Клифтон, казалось, целую вечность молча смотрел на нее, будто запоминая каждую линию ее лица, каждый нюанс, каждый изгиб.
Как-то он сказал, что каждый мужчина должен это сделать, чтобы понять, ту ли женщину встретил.
О чем он думал и что думал о ней, Люси не могла понять, она лишь надеялась, что он испытывает такую же страсть к ней, как она к нему.
Потом что-то вспыхнуло в его темных глазах. Своего рода уступка. Не сказав ни слова, он наклонился и поцеловал ее.
О, тот день, когда они встретили на тропинке Расти и Сэмми, был лишь намеком на то, что должно произойти, и теперь Люси поняла, что значит оказаться во власти мужчины.
Его язык нажал на ее губы, и она открылась для него, ее сердце учащенно билось. У его губ был вкус вина, которое она только что налила ему, но опьянела она именно от поцелуя, а не от вина.
Клифтон не просто целовал ее, он приводил ее в восторг, его руки, блуждающие по ее телу, оставляли след желания, звеневшего в ее душе опасным аккордом.

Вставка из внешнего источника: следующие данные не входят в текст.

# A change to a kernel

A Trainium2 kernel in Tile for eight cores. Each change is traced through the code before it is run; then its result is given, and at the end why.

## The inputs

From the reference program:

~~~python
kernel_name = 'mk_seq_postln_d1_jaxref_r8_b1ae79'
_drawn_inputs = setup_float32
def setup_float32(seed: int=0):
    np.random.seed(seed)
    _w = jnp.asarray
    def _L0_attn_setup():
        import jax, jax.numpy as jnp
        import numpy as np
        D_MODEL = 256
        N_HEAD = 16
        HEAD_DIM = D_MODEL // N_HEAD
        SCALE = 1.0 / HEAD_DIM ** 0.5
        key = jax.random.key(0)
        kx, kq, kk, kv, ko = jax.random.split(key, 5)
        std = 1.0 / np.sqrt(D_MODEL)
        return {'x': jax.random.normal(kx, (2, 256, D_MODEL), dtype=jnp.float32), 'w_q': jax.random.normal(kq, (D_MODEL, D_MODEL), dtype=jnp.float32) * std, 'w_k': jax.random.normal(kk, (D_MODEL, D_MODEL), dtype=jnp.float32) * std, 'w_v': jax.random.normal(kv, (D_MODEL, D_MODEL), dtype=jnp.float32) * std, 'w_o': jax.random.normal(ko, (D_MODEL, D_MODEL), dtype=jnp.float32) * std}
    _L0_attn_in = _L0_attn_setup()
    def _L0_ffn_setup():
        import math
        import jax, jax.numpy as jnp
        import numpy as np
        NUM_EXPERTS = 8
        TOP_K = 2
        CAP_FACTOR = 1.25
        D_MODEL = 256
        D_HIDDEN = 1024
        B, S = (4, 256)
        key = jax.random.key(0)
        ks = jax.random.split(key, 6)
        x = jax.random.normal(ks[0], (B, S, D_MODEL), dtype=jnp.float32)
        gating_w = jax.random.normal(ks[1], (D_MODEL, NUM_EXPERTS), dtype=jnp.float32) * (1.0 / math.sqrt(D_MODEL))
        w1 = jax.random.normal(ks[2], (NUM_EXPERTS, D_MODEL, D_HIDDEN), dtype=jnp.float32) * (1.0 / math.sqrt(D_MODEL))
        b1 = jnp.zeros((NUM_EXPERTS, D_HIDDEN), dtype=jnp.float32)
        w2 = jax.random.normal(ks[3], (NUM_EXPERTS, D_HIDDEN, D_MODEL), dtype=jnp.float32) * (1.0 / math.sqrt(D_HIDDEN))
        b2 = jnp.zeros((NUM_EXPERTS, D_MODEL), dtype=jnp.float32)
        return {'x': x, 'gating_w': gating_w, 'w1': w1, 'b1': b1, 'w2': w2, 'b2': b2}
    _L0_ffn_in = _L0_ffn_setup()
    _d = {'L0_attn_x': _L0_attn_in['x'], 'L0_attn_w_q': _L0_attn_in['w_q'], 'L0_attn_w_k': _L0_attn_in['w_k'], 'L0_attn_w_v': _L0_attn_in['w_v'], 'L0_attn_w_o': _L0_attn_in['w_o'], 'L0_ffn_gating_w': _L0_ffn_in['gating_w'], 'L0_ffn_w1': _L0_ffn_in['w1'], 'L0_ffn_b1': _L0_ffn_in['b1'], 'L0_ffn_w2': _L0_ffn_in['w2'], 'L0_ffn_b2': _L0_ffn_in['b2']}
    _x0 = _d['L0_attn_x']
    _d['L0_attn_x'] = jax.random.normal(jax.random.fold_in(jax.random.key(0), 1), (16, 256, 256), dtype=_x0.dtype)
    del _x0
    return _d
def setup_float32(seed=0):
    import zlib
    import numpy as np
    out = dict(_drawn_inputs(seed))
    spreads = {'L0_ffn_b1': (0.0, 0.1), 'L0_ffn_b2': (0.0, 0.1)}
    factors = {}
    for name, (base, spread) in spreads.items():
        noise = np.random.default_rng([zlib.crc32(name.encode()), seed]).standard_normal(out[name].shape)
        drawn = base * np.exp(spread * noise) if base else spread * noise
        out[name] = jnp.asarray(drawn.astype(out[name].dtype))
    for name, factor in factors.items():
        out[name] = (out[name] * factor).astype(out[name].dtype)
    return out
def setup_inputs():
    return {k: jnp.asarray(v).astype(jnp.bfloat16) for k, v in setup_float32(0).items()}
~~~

Люси услышала звон шпилек, павших жертвой его атаки, ее волосы хлынули свободным потоком.
Она не собиралась протестовать, его прикосновения возрождали ее к жизни. Тело отзывалось на них симфонией удовольствия.
«Коснитесь меня снова, милорд. О да, снова. Не останавливайтесь…»
И когда она думала, что больше не выдержит, когда внутри у нее все свело от боли, молившей его о большем, она застонала.
Сначала тихо, потом громче, когда он взял в ладонь ее грудь и ласкал сквозь ткань. Люси не могла сдержаться, его прикосновения высвобождали все тайные мечты, которые она так долго скрывала.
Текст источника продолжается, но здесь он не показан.